Stratégies de récupération post-compétition chez les footballeurs masculins de niveau « élite ». Effets sur la performance : une revue systématique et méta-analyse

Kinesport
L’interaction entre la charge d’entraînement, la fatigue, l’adaptation et la récupération est un élément d’une extrême complexité, comportant des facteurs de natures très différentes. Les preuves actuelles soulignent qu’une récupération suffisante et optimale est nécessaire pour prévenir les problèmes de santé et atteindre des performances optimales. Ainsi, le choix des stratégies de récupération par les entraîneurs et les athlètes peut être crucial. Cependant, définir précisément le concept de « récupération post-exercice » est une mission difficile en raison du nombre de variables affectant la récupération optimale. 

Si l’on se concentre sur les joueurs de football de niveau « élite » (professionnels et semi-professionnels), nous observons que le joueur moyen à ce niveau est exposé à un calendrier très chargé avec une moyenne de 60 matchs par saison, soit 5,5 matchs par mois ou un match tous les 4,3 jours.
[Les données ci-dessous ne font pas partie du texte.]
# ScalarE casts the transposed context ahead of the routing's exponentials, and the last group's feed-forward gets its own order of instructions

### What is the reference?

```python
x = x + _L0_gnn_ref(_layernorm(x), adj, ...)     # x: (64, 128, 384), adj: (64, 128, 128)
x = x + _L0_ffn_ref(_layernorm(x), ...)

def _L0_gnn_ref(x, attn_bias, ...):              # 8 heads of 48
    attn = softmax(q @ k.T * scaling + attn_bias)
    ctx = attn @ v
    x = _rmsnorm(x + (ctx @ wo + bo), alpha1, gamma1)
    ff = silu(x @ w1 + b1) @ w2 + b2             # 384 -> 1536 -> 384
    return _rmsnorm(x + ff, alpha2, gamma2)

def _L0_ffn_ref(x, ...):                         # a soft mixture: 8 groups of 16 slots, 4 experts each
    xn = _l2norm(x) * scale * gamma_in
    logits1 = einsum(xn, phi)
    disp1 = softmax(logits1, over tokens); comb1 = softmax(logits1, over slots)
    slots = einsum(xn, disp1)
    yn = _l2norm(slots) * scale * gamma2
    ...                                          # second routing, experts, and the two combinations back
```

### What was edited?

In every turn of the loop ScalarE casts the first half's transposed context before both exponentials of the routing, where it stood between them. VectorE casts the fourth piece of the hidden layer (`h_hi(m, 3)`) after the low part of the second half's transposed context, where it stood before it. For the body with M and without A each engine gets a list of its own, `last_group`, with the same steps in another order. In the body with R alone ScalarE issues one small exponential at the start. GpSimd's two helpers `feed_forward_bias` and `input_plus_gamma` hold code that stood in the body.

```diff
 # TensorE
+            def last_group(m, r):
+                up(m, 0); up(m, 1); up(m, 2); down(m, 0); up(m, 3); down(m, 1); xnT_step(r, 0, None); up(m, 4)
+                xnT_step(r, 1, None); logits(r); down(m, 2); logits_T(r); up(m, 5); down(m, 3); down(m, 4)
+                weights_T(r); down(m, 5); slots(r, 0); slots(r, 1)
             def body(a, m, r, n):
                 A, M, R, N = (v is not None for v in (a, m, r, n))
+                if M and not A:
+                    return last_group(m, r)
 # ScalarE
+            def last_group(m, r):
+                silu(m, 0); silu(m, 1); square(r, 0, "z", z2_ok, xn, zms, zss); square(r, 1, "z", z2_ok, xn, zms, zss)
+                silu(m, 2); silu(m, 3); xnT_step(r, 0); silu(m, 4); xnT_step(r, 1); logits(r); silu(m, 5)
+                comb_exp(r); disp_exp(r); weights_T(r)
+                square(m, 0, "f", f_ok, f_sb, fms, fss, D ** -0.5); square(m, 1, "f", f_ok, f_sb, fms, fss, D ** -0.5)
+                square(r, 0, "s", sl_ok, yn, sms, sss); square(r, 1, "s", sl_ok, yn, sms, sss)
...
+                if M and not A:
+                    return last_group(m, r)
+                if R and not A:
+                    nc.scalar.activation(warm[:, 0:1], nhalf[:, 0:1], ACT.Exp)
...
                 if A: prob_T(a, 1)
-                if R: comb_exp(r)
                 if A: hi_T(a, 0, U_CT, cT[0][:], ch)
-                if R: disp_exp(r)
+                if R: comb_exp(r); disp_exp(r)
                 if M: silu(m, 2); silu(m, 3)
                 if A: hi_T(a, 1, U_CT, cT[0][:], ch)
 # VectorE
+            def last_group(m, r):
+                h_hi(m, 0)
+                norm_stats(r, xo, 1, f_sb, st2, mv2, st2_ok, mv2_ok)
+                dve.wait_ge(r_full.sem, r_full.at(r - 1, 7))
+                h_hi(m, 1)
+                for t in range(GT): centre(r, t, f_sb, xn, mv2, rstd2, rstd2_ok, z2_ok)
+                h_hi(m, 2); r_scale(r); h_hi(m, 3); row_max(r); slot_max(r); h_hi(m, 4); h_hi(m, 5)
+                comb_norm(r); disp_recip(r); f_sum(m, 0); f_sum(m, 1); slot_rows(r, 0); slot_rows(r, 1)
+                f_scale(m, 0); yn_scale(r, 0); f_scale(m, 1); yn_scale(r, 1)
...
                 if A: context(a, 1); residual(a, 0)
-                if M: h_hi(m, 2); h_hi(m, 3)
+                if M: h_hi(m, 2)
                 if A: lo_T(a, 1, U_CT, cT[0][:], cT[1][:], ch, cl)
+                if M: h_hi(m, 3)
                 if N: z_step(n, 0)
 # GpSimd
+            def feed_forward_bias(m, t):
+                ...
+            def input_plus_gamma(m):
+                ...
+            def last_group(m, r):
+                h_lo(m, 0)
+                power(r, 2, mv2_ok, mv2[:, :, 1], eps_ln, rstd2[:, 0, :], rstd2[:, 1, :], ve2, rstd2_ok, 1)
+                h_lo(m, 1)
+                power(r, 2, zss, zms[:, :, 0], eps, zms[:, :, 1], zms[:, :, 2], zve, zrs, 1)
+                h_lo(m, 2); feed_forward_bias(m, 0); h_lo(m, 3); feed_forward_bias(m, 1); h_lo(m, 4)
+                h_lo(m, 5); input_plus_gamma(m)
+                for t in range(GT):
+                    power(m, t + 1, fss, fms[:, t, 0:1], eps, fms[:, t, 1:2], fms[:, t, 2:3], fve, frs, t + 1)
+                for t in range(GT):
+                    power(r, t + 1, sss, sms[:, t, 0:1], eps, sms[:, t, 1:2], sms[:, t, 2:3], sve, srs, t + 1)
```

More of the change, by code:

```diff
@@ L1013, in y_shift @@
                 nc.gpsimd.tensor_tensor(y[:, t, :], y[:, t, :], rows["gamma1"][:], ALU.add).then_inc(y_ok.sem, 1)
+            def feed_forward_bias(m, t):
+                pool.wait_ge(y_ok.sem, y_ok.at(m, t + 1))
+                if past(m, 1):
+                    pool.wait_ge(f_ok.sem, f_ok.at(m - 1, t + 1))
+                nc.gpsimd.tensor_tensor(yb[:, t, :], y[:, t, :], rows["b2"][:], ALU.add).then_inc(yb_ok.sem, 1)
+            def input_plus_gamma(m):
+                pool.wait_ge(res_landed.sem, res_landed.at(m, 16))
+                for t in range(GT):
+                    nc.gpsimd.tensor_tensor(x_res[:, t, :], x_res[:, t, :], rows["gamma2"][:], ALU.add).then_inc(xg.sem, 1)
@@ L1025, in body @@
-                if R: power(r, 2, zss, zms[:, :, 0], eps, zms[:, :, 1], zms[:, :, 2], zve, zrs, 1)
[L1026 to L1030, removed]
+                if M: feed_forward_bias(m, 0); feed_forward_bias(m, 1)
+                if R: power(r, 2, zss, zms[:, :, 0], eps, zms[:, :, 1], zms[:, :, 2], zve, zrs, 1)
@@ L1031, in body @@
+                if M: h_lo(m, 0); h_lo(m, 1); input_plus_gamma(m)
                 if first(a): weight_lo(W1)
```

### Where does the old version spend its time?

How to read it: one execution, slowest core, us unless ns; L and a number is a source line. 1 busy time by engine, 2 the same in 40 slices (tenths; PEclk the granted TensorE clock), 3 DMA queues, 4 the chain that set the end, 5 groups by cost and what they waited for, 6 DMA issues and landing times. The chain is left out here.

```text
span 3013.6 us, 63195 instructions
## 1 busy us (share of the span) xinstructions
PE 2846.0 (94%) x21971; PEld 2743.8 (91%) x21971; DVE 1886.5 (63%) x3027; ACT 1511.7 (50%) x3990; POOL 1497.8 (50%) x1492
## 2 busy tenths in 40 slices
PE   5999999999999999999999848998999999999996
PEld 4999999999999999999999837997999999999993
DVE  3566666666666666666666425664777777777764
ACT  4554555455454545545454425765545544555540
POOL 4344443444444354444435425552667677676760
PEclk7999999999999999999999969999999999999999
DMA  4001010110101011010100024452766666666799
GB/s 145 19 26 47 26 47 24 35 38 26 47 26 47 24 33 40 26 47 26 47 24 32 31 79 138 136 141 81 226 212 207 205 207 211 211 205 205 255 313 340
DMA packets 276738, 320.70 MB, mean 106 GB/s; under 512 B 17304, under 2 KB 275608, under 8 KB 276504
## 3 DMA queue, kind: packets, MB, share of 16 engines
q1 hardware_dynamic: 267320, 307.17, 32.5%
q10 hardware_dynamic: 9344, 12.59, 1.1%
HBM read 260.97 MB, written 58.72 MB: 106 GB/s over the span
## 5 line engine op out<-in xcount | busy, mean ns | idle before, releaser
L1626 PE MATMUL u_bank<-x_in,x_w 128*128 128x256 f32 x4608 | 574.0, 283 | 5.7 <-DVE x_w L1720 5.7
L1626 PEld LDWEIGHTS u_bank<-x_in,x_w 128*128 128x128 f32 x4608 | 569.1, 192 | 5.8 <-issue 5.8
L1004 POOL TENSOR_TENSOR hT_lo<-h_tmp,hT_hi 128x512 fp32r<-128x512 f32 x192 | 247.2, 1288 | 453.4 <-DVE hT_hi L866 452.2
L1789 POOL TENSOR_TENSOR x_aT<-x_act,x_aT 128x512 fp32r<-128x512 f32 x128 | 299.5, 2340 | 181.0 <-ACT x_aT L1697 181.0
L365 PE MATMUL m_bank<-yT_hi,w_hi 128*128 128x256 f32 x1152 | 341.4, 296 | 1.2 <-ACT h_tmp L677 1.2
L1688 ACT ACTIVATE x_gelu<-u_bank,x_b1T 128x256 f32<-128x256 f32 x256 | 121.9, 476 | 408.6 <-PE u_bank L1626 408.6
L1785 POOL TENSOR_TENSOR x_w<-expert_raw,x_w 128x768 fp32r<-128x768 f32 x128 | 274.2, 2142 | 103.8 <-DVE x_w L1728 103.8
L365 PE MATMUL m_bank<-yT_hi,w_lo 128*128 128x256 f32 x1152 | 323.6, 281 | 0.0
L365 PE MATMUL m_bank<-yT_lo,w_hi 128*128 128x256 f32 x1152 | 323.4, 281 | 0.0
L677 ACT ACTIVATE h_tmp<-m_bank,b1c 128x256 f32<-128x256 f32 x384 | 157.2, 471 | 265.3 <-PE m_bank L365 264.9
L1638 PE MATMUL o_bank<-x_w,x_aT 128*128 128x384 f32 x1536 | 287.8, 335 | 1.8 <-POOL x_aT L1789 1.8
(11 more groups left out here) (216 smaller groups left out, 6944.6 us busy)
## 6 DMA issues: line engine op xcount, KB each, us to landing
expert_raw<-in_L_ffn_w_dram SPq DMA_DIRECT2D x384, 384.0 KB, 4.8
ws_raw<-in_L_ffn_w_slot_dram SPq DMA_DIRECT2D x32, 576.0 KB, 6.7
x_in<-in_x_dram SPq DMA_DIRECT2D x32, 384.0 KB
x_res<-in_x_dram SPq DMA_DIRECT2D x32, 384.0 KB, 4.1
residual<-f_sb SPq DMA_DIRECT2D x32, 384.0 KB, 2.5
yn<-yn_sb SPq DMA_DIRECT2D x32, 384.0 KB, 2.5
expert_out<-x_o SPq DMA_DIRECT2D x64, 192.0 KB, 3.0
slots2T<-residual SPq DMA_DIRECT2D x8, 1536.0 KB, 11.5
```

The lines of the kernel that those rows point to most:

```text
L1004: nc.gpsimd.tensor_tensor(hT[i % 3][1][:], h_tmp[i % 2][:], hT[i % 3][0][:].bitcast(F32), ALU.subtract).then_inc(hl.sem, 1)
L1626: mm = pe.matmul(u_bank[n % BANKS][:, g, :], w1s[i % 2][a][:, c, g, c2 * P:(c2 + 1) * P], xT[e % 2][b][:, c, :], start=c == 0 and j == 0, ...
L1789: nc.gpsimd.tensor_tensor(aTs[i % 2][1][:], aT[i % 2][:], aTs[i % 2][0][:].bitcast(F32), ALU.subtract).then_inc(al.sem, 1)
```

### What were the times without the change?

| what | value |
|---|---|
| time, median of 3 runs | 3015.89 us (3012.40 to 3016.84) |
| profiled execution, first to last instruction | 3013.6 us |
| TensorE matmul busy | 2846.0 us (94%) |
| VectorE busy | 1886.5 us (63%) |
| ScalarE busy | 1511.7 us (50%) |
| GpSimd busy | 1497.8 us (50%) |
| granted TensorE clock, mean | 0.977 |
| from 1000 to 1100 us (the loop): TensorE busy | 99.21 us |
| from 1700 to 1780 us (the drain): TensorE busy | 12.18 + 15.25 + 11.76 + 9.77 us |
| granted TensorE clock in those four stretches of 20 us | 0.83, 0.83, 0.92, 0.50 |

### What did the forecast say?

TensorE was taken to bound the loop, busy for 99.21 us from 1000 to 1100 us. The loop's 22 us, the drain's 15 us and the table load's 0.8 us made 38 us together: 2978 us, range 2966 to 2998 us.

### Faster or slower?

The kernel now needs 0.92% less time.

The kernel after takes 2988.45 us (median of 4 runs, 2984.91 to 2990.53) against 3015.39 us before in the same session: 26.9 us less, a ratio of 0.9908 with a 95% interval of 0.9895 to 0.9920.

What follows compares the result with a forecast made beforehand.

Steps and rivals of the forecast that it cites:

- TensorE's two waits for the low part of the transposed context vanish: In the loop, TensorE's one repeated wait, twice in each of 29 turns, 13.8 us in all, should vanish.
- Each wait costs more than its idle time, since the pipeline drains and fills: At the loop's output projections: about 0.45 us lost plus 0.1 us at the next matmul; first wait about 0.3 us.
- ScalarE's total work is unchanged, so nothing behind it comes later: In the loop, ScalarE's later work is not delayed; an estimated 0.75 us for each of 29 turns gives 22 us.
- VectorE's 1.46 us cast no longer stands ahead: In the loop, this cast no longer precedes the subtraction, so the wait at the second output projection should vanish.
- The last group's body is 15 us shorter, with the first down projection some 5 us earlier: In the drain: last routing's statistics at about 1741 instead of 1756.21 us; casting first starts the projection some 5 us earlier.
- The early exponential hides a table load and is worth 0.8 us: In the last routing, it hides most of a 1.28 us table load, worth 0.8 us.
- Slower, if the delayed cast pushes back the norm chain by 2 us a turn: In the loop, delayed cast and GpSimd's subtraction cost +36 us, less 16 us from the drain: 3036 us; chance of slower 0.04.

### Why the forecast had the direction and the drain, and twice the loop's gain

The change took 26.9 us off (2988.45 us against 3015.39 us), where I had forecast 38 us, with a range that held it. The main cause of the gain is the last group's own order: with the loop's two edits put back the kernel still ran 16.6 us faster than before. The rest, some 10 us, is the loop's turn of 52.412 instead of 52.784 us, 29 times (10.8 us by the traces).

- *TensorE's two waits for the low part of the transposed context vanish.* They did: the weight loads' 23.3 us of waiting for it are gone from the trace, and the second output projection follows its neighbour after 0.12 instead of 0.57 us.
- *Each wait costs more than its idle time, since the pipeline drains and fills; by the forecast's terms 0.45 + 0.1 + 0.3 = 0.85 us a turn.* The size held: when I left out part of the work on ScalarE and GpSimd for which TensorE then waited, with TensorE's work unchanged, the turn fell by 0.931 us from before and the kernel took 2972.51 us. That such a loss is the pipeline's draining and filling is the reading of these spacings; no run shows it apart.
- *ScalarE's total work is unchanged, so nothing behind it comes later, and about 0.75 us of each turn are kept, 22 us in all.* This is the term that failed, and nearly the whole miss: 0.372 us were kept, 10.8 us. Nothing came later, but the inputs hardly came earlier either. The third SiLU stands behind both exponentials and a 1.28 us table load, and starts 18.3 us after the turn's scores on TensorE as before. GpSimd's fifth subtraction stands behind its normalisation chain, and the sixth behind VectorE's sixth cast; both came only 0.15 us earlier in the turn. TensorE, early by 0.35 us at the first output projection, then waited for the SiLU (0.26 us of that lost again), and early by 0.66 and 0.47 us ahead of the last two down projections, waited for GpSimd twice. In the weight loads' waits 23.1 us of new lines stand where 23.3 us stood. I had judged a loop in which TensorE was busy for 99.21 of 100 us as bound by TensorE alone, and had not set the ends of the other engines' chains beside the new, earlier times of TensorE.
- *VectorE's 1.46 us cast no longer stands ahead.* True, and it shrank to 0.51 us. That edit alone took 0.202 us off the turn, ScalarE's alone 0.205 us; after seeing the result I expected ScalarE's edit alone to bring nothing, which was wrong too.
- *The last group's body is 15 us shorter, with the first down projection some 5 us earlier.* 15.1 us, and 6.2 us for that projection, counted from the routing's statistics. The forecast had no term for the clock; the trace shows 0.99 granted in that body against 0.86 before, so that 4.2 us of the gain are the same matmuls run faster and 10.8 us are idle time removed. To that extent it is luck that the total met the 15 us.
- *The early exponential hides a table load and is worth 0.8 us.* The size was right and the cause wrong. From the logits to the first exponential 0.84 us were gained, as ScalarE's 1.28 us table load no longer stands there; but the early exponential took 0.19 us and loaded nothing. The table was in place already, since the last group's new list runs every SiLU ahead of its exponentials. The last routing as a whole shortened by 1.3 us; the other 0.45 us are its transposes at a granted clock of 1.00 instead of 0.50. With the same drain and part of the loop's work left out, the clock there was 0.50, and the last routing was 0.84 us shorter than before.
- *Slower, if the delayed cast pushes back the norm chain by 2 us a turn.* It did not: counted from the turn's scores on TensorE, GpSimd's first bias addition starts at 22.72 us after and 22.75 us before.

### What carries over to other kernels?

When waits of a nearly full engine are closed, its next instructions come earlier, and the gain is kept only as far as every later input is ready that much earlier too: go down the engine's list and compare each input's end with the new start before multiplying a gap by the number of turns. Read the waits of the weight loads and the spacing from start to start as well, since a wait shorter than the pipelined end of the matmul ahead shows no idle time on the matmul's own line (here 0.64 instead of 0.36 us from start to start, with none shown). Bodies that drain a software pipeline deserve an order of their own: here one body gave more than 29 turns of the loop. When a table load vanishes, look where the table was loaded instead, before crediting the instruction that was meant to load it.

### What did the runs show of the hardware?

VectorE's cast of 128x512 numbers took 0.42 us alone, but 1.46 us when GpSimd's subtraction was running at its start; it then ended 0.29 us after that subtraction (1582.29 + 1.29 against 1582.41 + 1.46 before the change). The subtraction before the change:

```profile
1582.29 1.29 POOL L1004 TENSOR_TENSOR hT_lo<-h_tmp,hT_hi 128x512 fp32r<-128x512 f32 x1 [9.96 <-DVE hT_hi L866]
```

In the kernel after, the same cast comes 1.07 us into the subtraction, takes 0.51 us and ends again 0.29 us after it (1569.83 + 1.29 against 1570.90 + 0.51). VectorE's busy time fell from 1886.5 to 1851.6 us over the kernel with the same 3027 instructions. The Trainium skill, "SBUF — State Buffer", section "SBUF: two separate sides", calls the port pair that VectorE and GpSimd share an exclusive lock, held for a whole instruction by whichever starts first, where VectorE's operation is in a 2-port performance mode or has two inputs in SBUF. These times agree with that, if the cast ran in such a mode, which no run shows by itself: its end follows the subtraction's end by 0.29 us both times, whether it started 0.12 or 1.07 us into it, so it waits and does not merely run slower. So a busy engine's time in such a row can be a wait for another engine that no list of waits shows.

Par conséquent, beaucoup de stress physique et psychologique est imposé aux footballeurs professionnels. On estime que les joueurs qui participent à 2 matchs par semaine et qui ont une récupération de 4 jours ou moins entre les compétitions, ont 6 fois plus de risque de se blesser que ceux qui ne participent qu’à un seul et ont 6 jours ou plus de récupération.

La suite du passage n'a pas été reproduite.